I just joined a few minutes ago.
I got diagnosed about 3 years ago, but I wasn't told by the doctor. I found out when my second opinion was reviewing the surgery records from my fibroid being removed. It has been a tough journey.
My husband and I have been together 7 years and married for 3. This has been very difficult for us, straining to say the least. My patience doesn't exist when I am having a "bad ouchie day" as we call it around here.
For most of this disease, I have had no idea. Just trying to get each symptom resolved individually, because every doctor I went to told me everything was in my head. I finally started the Lupron shot 7 months ago, and have found the most SWEET relief of my lifetime. That is a birth control shot that can either be done in 1 month or 3 month set.
My husband and I have been actively pursuing my getting pregnant. The endometriosis has completely blocked my tubes inside and out, along with my uterus. We have discussed adoption, started Invitro but are having issues with funds, and even discussed having my uterus removed recently. It seems though, our desire is in having our "own" baby as naturally as we can, which means INVITRO.
My ultimate dilemma and point, is I always thought having a baby would be easy, and its proving to be one of the hardest decisions of my life. As I mentioned before, the Lupron has brought more peace and relief to my marriage than we have been able to experience in the past 6 years. Relief we needed. And now, we have an appointment with our second attempt at starting Invitro (since we had been undecided and put things on hold), and I am on the second day without the overlapping Lupron shot.
I am terrified at the process. The process of coming off of the shot, everything I am going to experience at once (all 10 horrible symptoms) while we wait for the Lupron to completely leave my system and start everything involved with invitro. I am terrified of the pain, the lack of sleep, the time I will most likely miss from work, the day to day building of pain, the strain it will then cause on our relationship, because my patience goes from 200% to -10% and you notice pretty quickly.
Sigh....I am scared and there is no way around it, we want a baby and this is how we want it. Our thoughts and what we have been told is that getting pregnant will actually help with the endometriosis and may resolve it completely.

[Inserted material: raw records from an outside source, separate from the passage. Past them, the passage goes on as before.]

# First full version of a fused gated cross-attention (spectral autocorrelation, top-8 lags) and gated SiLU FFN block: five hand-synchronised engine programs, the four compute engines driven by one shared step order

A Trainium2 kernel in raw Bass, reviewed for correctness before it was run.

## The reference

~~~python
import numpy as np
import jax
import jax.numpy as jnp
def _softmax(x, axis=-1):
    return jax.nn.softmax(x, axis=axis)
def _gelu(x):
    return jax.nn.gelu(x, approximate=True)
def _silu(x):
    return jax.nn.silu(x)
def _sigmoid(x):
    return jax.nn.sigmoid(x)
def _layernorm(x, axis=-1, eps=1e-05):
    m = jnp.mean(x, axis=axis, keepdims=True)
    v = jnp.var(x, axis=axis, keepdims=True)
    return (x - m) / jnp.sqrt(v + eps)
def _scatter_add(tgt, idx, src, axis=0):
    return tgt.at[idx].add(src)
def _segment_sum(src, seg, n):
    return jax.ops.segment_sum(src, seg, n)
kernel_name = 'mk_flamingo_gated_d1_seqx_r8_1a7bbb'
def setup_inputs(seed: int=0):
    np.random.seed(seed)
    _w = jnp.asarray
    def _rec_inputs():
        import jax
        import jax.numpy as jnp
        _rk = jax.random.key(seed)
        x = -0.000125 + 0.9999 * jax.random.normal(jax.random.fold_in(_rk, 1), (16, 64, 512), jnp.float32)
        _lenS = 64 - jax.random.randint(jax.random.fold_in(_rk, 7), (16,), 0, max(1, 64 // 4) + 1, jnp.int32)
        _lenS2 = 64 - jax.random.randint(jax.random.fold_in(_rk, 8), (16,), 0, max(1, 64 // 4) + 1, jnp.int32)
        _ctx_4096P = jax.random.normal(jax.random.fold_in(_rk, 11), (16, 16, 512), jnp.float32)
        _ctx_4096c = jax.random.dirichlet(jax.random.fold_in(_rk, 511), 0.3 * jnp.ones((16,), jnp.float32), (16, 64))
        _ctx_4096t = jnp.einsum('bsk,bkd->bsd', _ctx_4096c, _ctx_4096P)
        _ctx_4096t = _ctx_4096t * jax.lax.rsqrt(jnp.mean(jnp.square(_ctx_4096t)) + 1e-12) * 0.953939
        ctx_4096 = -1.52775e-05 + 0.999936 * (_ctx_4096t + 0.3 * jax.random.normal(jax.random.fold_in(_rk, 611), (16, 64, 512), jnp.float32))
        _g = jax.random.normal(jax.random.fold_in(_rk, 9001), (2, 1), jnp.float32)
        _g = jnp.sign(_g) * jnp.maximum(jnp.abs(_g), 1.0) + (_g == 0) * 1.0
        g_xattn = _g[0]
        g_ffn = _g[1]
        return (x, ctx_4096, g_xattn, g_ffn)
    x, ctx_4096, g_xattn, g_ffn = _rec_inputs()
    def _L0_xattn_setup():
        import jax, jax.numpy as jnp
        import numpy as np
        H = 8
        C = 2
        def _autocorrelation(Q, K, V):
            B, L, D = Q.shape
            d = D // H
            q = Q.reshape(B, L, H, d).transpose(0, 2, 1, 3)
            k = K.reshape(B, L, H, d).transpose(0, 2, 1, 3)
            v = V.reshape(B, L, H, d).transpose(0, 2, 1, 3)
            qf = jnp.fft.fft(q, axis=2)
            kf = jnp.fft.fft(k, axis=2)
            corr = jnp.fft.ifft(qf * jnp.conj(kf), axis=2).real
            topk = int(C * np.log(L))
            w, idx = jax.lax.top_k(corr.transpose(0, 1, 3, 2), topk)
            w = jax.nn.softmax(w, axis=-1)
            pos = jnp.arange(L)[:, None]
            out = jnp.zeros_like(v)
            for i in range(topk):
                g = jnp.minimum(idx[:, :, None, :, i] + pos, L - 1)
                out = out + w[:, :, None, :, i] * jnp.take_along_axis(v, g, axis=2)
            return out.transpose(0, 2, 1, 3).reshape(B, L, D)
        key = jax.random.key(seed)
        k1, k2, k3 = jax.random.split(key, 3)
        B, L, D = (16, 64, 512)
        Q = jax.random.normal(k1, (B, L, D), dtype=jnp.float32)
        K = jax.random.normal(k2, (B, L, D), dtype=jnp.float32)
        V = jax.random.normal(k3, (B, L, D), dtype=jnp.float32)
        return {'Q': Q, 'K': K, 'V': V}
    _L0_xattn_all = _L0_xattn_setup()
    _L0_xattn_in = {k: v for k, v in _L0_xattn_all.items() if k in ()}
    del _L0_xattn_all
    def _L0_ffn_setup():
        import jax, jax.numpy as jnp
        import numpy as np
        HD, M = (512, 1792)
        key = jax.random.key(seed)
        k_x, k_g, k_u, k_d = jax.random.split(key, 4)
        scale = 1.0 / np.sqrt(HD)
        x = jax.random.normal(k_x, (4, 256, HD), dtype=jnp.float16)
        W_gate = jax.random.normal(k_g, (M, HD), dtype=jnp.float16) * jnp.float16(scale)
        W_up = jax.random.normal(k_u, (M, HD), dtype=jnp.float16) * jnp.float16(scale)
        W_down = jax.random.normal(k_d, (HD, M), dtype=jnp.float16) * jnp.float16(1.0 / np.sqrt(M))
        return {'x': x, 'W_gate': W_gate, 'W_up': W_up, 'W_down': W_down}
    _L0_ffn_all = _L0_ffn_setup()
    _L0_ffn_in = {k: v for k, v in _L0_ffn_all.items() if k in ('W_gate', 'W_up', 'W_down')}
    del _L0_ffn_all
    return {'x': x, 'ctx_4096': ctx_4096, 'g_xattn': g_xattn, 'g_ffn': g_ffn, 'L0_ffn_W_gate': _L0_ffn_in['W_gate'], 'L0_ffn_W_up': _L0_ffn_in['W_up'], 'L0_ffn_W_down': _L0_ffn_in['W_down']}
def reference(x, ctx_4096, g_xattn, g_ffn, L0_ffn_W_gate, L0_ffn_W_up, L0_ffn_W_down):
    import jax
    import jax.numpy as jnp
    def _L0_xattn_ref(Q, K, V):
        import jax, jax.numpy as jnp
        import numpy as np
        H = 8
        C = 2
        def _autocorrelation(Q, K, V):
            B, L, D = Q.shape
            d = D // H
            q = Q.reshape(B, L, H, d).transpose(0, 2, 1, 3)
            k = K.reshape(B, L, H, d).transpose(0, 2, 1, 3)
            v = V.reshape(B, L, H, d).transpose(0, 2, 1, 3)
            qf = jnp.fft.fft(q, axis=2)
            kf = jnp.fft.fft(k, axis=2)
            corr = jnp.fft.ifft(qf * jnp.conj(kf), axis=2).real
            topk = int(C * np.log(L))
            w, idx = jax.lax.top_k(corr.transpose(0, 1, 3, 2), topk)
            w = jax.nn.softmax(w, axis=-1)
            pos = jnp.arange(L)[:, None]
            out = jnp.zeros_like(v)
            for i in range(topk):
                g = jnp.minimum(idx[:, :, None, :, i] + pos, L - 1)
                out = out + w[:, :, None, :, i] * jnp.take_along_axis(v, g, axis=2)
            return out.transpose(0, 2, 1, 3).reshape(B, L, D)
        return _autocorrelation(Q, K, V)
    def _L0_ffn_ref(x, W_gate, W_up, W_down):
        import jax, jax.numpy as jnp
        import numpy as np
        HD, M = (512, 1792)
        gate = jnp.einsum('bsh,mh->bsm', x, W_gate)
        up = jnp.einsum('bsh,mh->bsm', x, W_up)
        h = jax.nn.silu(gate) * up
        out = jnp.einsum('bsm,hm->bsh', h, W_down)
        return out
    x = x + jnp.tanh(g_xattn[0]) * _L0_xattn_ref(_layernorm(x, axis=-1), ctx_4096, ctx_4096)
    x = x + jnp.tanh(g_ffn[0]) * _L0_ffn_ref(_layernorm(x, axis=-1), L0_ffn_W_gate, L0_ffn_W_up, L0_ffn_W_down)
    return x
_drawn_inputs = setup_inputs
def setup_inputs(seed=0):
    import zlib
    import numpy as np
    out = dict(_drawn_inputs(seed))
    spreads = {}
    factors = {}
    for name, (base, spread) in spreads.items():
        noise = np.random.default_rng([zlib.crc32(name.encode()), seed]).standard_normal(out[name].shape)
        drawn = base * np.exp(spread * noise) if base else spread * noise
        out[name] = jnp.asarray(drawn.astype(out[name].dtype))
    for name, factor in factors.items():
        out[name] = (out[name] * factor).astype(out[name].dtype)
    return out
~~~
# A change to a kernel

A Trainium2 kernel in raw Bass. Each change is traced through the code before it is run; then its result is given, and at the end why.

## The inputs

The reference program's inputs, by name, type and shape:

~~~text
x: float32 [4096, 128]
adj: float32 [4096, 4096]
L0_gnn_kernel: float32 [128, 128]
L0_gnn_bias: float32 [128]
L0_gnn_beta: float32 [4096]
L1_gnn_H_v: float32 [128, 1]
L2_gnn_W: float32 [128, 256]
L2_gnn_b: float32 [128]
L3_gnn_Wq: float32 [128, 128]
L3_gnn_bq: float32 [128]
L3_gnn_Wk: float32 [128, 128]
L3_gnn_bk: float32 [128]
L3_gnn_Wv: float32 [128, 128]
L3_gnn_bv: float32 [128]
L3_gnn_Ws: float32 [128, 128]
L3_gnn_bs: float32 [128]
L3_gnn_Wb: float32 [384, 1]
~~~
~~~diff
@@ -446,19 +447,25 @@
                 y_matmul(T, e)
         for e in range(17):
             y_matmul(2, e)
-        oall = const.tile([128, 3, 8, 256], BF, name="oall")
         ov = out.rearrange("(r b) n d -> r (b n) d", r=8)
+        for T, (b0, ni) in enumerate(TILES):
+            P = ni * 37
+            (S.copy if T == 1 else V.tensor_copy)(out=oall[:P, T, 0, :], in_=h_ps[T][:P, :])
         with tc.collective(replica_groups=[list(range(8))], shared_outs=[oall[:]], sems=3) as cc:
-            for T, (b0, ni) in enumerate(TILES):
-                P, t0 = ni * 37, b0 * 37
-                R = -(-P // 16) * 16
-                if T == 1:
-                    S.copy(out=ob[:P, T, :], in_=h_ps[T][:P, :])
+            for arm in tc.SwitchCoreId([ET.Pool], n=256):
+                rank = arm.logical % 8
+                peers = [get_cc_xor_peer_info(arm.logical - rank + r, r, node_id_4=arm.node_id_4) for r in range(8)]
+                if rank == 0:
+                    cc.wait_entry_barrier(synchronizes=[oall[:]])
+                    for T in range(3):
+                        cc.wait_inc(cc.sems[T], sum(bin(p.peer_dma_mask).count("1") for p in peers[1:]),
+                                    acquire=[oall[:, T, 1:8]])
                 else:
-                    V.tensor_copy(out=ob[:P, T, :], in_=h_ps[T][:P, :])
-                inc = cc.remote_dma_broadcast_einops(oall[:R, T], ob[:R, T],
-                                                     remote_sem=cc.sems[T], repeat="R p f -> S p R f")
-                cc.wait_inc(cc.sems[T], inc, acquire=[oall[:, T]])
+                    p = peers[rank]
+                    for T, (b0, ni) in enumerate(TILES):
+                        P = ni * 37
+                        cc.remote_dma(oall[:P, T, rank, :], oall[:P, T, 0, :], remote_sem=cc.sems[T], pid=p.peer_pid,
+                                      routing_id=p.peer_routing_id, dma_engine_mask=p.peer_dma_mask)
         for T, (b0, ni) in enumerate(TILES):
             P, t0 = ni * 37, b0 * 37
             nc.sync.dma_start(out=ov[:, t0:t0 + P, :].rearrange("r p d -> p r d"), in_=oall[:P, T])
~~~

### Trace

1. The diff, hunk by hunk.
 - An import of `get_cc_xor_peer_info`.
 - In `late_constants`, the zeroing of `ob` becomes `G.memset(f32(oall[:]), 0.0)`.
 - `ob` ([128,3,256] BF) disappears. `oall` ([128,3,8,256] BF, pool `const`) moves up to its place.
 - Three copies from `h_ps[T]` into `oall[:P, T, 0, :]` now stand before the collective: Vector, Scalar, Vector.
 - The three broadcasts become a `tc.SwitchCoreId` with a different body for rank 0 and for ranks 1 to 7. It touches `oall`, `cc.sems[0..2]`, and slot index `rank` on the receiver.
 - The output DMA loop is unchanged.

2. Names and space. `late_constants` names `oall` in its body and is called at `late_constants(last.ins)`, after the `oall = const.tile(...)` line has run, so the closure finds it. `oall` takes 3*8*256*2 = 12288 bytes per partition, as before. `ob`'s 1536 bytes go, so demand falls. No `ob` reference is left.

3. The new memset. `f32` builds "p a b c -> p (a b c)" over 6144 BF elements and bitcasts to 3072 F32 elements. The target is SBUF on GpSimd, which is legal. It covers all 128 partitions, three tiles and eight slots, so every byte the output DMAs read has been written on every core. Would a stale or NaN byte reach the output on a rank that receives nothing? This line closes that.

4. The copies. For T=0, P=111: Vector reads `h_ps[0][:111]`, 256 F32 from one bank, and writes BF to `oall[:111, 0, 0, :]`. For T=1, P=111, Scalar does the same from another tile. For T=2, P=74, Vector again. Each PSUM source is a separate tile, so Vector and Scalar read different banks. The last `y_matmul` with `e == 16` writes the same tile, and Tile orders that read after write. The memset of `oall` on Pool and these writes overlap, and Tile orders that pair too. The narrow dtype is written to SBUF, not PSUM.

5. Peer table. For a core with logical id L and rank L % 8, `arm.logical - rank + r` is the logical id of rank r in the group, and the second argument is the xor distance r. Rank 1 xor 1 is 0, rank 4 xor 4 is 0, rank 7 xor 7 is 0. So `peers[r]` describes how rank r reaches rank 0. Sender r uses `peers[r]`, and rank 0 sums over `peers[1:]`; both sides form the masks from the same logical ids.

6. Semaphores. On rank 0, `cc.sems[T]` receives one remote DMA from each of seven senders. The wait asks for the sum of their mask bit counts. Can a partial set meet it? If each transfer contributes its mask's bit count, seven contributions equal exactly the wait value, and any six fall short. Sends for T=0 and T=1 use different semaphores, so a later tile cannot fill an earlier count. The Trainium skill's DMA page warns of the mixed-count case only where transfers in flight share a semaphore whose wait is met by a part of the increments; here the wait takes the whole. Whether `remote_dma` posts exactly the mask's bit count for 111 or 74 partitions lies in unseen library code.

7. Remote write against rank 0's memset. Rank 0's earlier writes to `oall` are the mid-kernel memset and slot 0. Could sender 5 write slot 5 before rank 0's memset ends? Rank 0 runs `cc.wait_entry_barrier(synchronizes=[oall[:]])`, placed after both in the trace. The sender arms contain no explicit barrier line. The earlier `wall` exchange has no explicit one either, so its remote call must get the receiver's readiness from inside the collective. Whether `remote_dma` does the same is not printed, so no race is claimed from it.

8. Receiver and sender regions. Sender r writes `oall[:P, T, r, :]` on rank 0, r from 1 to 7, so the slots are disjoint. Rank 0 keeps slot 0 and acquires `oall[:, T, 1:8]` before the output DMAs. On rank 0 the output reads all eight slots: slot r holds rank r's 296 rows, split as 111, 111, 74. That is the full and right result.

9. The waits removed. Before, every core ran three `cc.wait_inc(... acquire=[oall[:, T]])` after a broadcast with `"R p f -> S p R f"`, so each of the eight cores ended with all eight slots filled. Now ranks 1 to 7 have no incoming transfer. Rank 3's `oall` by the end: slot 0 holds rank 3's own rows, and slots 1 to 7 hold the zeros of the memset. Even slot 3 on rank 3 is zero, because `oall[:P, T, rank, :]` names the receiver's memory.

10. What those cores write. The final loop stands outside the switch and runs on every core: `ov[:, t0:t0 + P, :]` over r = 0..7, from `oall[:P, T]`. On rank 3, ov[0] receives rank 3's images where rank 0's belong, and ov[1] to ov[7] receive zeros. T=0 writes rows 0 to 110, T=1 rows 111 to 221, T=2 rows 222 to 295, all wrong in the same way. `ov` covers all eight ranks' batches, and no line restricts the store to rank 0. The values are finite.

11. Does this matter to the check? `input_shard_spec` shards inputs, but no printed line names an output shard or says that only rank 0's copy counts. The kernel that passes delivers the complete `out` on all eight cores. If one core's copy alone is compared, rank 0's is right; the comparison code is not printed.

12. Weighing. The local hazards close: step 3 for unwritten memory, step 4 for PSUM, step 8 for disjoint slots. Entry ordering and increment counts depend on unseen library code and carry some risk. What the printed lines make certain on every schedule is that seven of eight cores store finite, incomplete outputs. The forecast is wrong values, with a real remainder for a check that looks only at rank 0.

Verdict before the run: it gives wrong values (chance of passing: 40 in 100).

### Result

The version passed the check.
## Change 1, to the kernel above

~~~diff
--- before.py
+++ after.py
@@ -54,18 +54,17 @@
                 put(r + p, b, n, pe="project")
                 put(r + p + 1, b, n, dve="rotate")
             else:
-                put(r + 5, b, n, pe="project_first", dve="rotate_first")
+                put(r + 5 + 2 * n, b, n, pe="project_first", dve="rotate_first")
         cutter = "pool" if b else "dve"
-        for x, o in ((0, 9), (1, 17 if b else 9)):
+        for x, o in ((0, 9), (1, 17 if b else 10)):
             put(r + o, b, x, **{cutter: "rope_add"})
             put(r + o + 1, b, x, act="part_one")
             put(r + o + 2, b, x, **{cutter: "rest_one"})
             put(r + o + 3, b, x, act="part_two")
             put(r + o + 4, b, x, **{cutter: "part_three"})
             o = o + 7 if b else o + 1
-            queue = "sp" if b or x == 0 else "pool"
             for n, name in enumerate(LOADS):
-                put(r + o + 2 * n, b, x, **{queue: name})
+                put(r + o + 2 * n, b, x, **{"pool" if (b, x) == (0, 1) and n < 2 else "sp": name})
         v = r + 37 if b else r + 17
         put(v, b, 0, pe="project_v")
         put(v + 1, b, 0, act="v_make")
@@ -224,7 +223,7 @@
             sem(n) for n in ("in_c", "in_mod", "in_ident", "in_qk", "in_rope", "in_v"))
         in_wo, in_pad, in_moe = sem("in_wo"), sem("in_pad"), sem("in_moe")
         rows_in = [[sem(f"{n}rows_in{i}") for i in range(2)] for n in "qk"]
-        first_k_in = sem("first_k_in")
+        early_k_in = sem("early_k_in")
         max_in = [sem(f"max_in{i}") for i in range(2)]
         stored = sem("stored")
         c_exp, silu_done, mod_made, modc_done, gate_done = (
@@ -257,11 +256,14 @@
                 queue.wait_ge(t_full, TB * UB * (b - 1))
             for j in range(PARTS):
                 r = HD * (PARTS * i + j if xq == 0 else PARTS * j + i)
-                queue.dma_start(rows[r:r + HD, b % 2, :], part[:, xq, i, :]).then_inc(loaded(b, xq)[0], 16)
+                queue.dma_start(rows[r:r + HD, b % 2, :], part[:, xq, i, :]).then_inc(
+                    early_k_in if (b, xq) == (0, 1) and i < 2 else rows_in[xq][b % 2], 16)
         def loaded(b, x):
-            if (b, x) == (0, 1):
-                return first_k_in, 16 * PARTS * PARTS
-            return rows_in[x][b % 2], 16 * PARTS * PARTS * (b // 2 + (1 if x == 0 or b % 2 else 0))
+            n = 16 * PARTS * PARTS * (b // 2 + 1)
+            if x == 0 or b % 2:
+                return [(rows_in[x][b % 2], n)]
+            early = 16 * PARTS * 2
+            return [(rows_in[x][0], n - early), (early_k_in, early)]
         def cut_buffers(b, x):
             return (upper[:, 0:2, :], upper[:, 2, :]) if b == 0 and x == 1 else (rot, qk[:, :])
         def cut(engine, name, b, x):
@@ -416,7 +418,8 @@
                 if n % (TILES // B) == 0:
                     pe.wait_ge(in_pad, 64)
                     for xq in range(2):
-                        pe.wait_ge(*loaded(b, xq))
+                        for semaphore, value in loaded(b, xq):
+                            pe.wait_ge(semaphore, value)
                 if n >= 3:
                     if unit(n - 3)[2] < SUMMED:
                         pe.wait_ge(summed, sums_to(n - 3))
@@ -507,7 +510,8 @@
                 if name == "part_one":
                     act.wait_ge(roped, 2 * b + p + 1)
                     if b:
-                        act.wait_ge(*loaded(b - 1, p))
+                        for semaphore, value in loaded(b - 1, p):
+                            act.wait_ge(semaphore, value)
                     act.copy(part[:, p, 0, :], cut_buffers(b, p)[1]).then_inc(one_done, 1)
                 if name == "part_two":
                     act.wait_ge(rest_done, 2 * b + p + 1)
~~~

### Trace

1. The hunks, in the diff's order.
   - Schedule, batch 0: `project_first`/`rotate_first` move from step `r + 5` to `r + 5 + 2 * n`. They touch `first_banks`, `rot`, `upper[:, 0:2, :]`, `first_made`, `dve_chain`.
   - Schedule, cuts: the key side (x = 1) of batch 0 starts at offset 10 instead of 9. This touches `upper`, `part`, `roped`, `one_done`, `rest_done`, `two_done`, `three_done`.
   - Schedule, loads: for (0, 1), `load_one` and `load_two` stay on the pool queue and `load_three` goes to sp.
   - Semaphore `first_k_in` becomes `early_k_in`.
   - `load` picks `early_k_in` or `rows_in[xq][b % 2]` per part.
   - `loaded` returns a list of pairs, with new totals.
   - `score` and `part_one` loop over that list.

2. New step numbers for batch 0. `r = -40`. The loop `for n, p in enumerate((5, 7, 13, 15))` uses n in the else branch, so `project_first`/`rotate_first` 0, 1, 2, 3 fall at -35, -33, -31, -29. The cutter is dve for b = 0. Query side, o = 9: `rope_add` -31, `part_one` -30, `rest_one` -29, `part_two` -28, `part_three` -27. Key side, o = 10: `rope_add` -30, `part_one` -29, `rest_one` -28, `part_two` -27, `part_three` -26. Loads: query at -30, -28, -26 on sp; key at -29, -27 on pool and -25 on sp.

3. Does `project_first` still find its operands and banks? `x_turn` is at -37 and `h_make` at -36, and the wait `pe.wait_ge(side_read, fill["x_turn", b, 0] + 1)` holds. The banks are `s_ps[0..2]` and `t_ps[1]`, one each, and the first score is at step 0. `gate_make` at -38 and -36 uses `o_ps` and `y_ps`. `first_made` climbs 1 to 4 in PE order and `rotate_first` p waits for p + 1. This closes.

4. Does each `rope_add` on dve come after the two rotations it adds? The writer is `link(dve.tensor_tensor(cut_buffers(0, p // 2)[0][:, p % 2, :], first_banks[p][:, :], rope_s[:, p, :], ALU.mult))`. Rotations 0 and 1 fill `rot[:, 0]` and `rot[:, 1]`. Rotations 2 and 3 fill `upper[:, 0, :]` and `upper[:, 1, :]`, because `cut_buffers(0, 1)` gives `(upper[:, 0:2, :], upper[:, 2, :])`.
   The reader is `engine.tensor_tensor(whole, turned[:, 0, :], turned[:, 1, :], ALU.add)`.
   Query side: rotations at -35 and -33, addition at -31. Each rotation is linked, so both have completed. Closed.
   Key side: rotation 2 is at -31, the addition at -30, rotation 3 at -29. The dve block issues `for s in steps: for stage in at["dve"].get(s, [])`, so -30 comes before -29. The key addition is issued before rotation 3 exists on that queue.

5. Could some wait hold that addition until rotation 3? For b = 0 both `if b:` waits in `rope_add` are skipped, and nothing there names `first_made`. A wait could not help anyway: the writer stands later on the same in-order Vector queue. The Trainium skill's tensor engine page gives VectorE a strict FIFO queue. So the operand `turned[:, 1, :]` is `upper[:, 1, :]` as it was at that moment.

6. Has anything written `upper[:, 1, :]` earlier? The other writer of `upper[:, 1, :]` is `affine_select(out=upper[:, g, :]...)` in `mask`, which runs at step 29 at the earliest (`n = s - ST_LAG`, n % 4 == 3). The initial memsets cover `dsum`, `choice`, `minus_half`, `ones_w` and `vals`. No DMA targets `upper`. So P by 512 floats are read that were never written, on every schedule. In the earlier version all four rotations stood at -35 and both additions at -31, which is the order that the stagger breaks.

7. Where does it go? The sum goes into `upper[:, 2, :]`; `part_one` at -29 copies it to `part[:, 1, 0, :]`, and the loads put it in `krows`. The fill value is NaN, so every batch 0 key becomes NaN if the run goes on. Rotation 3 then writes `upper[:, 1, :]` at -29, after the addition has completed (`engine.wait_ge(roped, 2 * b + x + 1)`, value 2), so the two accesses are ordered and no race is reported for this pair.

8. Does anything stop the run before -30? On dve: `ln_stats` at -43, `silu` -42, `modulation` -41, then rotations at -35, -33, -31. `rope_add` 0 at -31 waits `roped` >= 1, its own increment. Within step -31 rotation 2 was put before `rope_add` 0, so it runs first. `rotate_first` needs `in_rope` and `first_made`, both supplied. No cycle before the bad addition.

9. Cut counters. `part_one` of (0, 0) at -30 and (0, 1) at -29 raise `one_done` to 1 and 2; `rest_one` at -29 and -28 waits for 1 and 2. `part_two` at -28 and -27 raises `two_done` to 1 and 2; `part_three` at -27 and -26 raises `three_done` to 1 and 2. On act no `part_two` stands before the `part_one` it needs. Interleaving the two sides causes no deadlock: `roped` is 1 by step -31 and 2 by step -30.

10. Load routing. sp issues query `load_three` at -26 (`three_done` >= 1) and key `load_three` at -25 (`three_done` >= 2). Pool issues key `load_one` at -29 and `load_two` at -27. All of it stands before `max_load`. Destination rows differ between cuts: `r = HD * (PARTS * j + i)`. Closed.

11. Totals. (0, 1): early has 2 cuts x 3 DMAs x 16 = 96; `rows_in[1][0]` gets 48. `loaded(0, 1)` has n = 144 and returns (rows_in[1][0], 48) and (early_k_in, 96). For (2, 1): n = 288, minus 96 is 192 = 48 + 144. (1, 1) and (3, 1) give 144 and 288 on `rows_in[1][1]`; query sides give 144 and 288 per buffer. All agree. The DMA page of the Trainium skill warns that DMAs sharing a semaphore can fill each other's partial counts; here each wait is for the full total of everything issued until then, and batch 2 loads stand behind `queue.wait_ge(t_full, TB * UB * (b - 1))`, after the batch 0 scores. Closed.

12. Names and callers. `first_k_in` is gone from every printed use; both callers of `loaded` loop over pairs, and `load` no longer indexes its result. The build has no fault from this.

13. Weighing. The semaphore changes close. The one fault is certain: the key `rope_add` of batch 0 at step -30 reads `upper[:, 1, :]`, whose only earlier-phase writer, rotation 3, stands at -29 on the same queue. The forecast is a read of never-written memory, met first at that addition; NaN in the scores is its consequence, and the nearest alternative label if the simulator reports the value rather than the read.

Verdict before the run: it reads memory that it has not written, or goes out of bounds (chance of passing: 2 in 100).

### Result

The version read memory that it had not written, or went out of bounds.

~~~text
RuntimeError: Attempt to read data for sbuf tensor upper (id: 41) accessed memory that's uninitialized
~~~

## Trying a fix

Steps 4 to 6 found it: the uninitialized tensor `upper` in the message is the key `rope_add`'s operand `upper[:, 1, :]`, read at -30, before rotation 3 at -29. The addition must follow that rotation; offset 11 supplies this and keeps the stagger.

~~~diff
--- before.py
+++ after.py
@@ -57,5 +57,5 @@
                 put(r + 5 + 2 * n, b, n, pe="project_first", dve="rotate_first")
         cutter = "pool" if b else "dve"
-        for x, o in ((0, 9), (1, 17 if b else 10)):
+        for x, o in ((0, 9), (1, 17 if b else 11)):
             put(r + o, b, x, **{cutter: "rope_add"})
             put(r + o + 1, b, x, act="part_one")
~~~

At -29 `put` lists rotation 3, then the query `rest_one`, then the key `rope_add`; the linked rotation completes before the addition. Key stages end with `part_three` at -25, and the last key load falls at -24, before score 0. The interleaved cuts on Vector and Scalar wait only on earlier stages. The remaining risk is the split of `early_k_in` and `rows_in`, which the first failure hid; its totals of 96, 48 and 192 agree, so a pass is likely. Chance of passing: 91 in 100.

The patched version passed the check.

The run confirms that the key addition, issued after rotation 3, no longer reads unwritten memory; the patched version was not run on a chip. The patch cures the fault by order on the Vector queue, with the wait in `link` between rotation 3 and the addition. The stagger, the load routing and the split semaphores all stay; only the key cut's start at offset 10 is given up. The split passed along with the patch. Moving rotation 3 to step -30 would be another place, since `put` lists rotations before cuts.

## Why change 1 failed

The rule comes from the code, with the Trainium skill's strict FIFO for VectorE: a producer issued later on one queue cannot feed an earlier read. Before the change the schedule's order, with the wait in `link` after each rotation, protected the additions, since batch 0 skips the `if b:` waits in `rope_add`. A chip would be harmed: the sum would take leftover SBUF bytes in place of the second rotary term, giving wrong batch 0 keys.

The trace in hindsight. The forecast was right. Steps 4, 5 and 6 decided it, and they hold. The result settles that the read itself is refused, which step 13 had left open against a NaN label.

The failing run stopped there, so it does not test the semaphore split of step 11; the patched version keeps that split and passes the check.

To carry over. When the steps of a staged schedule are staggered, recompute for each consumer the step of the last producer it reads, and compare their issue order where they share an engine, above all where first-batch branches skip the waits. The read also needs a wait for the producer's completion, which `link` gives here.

I just feel so alone in this, and how I feel, and how invisible the symptoms are, and how I recently found relief after so many years and that is no longer an option, because regardless the shot is only meant to be taken for 6 months before you start to face Osteoporosis. The doctor put me on oral Estrogen to counteract that. I still find myself wanting at least 1 more month of Lupron.
I don't know what I expect, I just know I have to talk about it. Anyone going through anything similar or have thoughts, or suggestions?